[Opening Extracted records section]

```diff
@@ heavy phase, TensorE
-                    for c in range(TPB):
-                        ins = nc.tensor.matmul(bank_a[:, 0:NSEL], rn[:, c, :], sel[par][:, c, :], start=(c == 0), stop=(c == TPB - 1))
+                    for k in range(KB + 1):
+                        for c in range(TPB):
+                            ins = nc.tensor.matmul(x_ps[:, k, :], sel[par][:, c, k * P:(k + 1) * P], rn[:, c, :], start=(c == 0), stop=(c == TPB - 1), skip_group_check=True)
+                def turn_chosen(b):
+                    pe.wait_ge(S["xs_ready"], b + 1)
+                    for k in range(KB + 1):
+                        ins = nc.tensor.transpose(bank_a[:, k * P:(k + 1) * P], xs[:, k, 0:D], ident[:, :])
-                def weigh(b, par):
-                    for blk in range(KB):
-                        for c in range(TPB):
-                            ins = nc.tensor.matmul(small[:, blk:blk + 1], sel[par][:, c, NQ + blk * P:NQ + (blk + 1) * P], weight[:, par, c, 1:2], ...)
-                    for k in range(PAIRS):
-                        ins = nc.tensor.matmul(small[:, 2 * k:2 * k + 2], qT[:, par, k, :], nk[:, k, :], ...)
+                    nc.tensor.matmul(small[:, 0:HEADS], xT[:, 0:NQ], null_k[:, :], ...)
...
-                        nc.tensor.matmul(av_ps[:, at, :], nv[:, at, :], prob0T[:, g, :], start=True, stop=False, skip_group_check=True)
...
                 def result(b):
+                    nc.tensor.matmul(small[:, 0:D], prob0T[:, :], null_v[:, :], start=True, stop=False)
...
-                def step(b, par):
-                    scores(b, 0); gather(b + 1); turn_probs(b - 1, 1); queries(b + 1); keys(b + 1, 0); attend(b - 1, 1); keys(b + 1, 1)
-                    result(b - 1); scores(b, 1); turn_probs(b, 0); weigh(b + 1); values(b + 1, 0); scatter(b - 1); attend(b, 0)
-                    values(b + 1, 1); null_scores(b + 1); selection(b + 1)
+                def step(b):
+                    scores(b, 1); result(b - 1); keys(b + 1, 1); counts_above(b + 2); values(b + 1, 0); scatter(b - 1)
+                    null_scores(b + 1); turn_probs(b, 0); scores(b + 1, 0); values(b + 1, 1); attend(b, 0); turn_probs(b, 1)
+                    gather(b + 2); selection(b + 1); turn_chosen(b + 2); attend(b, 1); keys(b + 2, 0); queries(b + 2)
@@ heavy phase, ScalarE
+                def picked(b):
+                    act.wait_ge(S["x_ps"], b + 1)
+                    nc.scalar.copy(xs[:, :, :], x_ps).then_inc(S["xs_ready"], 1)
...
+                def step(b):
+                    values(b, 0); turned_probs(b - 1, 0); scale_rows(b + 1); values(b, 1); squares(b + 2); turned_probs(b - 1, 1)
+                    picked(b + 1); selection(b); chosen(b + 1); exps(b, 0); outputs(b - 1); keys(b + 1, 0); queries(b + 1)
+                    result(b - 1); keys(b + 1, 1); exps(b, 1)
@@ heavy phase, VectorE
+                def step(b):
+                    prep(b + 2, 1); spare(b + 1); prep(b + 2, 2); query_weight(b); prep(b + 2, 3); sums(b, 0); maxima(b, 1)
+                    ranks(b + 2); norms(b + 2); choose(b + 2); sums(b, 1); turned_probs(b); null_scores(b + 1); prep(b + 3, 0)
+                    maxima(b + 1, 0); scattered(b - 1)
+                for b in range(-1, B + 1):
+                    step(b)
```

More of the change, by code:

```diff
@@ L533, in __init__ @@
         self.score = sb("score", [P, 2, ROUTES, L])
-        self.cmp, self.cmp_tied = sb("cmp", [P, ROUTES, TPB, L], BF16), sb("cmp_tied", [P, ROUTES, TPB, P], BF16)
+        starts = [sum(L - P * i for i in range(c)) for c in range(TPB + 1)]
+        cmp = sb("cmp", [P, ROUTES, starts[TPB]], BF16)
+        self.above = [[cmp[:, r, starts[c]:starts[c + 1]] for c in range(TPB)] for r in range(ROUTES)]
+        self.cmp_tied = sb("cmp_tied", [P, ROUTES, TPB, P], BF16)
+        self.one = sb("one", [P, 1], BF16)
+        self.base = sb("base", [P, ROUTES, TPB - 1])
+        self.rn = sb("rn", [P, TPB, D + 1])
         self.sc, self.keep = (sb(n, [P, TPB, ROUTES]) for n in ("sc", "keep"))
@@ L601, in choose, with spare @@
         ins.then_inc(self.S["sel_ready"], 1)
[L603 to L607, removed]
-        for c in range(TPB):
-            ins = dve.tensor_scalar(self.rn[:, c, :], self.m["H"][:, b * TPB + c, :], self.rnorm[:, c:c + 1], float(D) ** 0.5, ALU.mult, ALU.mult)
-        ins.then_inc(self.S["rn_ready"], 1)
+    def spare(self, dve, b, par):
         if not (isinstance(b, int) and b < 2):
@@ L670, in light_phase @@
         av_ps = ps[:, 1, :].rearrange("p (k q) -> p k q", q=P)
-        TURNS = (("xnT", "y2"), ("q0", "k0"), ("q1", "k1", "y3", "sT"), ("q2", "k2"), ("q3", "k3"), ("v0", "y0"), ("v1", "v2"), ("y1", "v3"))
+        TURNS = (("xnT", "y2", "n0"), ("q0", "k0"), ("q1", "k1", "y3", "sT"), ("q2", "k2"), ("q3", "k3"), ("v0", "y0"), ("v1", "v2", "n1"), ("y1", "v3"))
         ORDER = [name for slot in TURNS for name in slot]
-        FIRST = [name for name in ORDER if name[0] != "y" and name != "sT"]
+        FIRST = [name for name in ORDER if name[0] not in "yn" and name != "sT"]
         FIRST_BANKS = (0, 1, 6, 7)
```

[Closing Extracted records section]
[Opening Extracted records section]

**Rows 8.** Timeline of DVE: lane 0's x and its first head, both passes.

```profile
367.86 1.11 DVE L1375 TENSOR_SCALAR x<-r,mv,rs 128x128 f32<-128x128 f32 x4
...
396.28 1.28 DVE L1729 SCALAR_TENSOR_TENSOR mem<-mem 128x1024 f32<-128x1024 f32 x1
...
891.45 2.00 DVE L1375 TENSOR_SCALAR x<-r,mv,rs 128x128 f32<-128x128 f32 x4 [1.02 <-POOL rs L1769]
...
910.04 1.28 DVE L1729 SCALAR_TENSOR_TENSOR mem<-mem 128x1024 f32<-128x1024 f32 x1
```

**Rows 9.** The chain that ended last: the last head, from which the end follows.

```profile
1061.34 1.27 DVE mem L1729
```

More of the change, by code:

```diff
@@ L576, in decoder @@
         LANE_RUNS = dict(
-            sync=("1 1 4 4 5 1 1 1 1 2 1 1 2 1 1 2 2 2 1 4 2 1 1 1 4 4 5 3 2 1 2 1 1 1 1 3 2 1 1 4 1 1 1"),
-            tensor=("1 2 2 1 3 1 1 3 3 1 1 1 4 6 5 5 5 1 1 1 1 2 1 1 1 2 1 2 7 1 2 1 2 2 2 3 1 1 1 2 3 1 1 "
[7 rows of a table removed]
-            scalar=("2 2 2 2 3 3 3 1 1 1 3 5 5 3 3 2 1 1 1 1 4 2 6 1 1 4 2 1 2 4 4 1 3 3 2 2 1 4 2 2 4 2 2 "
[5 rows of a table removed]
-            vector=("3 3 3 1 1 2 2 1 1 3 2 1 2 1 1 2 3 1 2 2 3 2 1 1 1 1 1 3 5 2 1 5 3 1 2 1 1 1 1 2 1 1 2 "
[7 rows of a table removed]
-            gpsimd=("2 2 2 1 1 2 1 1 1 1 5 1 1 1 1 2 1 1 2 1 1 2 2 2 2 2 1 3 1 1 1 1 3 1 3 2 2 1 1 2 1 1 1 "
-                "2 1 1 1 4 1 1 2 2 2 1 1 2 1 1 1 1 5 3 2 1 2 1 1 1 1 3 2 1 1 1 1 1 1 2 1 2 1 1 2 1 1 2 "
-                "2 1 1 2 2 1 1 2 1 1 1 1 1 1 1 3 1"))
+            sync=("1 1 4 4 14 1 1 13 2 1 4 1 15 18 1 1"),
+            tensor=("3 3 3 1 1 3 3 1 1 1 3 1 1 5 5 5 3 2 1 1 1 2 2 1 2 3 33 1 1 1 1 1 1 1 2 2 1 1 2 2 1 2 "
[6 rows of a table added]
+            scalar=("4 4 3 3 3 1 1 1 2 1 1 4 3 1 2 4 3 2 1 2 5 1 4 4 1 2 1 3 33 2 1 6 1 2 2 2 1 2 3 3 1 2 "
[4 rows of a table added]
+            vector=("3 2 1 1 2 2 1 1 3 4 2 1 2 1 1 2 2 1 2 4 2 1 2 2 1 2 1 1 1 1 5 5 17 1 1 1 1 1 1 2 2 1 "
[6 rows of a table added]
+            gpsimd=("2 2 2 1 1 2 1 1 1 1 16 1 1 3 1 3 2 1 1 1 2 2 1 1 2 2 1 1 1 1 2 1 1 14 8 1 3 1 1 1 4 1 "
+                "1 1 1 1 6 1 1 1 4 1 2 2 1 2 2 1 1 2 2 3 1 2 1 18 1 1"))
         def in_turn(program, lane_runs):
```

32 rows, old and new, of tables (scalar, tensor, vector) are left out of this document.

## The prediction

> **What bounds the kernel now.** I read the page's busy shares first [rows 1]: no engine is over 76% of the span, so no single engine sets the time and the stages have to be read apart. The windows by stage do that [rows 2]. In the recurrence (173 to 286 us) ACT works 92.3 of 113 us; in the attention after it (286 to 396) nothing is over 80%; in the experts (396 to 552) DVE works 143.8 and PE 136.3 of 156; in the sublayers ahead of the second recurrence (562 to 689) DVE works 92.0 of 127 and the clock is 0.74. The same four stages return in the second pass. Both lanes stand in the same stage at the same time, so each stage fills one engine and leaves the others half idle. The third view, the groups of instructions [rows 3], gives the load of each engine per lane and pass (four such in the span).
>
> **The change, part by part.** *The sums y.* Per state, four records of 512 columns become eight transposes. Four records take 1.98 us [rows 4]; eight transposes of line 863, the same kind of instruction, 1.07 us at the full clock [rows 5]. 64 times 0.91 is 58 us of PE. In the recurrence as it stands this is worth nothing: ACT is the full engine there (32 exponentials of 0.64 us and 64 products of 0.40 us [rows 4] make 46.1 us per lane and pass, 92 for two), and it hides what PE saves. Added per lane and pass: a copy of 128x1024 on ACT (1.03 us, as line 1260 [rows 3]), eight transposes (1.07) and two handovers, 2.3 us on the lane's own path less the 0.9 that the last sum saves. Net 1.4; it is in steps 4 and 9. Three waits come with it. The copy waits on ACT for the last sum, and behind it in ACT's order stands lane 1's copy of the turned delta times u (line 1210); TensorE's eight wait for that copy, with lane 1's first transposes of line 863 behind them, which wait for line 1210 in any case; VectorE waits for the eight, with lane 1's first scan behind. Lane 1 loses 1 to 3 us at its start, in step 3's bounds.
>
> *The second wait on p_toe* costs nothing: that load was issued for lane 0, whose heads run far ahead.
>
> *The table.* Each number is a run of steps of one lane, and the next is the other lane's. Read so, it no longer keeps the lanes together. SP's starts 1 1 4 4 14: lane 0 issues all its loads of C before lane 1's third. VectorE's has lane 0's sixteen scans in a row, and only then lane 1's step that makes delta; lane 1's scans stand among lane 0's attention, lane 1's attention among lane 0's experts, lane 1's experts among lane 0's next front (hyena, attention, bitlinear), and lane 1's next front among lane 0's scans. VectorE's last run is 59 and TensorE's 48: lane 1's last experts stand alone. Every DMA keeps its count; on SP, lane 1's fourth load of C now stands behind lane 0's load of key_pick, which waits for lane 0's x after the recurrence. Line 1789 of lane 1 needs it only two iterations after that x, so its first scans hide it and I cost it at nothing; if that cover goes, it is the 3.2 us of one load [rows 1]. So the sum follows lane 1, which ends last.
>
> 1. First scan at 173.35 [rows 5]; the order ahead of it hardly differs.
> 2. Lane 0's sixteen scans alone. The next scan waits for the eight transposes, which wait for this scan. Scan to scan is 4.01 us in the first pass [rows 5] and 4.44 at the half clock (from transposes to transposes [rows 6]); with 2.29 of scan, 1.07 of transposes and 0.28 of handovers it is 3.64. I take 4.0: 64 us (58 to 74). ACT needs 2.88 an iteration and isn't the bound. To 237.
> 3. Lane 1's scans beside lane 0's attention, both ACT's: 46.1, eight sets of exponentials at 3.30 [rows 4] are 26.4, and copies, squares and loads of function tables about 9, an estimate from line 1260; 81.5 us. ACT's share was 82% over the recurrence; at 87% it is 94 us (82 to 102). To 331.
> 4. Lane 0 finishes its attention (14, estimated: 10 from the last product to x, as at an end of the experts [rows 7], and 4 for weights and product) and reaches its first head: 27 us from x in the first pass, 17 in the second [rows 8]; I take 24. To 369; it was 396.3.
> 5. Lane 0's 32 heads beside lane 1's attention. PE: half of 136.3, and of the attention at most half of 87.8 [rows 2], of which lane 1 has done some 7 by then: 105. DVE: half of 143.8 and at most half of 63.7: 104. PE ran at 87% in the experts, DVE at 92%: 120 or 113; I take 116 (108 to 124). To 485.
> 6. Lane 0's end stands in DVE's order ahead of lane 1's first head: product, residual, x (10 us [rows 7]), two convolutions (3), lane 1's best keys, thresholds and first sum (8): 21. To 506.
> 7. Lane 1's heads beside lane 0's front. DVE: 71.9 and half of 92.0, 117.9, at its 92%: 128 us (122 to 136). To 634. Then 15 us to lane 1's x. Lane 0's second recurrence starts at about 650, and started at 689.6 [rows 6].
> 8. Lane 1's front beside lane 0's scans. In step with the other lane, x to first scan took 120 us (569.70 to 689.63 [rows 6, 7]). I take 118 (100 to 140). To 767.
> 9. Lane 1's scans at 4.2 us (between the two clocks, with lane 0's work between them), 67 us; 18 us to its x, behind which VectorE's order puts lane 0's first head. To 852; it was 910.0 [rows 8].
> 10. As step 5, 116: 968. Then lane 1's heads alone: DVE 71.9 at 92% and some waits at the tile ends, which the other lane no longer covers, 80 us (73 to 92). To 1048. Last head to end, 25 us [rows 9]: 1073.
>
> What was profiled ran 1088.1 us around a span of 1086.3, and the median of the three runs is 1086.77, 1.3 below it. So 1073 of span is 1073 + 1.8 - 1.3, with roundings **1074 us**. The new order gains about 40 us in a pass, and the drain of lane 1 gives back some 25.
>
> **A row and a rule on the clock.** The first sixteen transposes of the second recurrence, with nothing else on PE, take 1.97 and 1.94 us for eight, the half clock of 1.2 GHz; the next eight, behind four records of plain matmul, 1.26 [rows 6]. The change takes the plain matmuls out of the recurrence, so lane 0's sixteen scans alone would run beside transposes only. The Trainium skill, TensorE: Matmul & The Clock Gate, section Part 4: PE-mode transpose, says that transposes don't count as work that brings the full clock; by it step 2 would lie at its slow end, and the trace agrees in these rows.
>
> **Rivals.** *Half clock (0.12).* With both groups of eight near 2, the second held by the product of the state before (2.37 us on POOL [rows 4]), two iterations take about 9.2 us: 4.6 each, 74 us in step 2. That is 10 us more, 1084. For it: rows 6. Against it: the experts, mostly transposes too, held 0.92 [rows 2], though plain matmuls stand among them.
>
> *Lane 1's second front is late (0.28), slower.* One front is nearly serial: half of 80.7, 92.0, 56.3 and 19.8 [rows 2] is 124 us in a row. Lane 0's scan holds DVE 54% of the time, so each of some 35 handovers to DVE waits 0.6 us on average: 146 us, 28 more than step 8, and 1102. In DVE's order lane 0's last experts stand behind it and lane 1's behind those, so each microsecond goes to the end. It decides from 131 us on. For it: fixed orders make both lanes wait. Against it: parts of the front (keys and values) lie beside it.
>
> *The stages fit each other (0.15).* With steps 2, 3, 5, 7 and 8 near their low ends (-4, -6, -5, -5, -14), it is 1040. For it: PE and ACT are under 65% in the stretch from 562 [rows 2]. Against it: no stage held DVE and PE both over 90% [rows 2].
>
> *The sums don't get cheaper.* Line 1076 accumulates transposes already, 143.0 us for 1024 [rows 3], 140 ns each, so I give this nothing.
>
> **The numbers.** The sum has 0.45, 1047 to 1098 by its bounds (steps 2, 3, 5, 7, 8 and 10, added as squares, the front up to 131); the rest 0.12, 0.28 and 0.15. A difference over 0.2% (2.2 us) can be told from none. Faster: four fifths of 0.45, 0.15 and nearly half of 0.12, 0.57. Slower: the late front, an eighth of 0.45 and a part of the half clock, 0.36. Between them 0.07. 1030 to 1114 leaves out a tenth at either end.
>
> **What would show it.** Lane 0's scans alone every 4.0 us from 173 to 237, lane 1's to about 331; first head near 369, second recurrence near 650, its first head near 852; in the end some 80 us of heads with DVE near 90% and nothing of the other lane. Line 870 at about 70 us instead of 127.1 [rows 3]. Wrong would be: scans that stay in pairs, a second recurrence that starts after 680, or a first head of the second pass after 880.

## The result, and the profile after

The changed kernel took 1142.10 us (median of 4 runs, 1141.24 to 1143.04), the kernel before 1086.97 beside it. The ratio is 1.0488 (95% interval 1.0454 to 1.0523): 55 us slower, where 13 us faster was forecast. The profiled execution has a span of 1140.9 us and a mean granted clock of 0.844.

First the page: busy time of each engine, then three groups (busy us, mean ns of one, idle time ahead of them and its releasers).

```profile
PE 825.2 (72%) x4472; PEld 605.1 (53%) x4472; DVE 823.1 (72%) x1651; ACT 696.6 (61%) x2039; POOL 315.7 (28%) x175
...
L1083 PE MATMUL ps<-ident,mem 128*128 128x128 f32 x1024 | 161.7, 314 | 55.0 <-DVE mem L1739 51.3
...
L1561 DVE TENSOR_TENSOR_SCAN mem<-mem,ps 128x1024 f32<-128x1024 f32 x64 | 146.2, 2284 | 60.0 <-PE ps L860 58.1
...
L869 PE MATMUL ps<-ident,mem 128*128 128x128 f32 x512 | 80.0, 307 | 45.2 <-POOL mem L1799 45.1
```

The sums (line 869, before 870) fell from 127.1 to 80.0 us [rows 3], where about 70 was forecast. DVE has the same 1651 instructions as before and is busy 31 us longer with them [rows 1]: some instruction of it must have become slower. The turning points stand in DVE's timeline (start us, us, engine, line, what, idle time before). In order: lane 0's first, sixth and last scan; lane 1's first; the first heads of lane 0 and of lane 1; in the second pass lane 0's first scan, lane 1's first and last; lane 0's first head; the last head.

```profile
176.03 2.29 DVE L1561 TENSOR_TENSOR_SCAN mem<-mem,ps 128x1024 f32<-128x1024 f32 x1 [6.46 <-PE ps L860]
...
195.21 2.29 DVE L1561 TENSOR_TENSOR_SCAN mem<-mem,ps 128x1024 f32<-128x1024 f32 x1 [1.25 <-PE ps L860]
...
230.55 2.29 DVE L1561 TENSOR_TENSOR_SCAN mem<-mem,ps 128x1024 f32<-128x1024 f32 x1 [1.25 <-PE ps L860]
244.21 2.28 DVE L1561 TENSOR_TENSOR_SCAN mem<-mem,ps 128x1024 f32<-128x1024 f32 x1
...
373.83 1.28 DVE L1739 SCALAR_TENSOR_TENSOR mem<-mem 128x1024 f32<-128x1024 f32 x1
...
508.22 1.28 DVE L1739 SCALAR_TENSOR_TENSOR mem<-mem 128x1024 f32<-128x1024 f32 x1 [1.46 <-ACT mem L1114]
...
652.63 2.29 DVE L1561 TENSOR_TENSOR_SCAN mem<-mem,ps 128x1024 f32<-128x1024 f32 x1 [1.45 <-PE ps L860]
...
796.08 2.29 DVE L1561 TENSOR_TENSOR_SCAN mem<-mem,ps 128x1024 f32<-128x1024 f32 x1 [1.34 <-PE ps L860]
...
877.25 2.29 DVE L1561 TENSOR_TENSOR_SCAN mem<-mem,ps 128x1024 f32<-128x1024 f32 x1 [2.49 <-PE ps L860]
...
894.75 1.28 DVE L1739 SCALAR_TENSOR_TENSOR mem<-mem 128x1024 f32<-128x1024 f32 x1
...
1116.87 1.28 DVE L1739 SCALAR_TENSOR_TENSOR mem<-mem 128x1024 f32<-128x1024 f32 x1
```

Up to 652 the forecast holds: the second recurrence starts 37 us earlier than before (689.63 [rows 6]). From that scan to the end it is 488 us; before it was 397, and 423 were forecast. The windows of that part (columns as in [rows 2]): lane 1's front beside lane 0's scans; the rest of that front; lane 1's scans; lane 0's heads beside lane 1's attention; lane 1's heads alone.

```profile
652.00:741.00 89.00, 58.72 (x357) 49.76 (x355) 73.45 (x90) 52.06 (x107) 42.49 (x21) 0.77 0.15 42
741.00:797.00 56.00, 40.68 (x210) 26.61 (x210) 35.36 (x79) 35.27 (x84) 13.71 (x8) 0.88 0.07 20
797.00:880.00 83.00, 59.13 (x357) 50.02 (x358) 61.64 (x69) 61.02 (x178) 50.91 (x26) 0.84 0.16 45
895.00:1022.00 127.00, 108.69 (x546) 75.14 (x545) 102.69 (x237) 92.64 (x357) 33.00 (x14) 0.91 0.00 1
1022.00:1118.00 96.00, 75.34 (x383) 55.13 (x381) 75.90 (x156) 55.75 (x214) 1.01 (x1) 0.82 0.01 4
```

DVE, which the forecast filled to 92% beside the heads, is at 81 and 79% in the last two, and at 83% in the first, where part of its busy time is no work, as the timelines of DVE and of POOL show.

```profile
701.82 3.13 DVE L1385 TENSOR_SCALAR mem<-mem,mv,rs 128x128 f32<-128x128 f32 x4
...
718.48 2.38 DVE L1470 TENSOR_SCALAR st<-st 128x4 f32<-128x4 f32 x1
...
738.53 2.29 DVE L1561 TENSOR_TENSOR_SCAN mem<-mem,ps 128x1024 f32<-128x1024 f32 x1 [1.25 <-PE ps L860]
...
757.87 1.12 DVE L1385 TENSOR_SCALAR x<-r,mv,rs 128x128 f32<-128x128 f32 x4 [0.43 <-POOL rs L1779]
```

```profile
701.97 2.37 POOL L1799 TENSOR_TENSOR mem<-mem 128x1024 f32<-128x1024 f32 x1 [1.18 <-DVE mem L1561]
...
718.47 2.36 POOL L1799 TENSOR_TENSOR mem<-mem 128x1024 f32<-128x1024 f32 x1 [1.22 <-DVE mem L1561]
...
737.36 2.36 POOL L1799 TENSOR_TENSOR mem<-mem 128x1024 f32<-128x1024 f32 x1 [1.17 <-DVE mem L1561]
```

[Closing Extracted records section]

### Work required
Each line carrying the string "name" should be copied out from the entries.

### Your solution
         ORDER = [name for slot in TURNS for name in slot]
-        FIRST = [name for name in ORDER if name[0] != "y" and name != "sT"]
+        FIRST = [name for name in ORDER if name[0] not in "yn" and name != "sT"]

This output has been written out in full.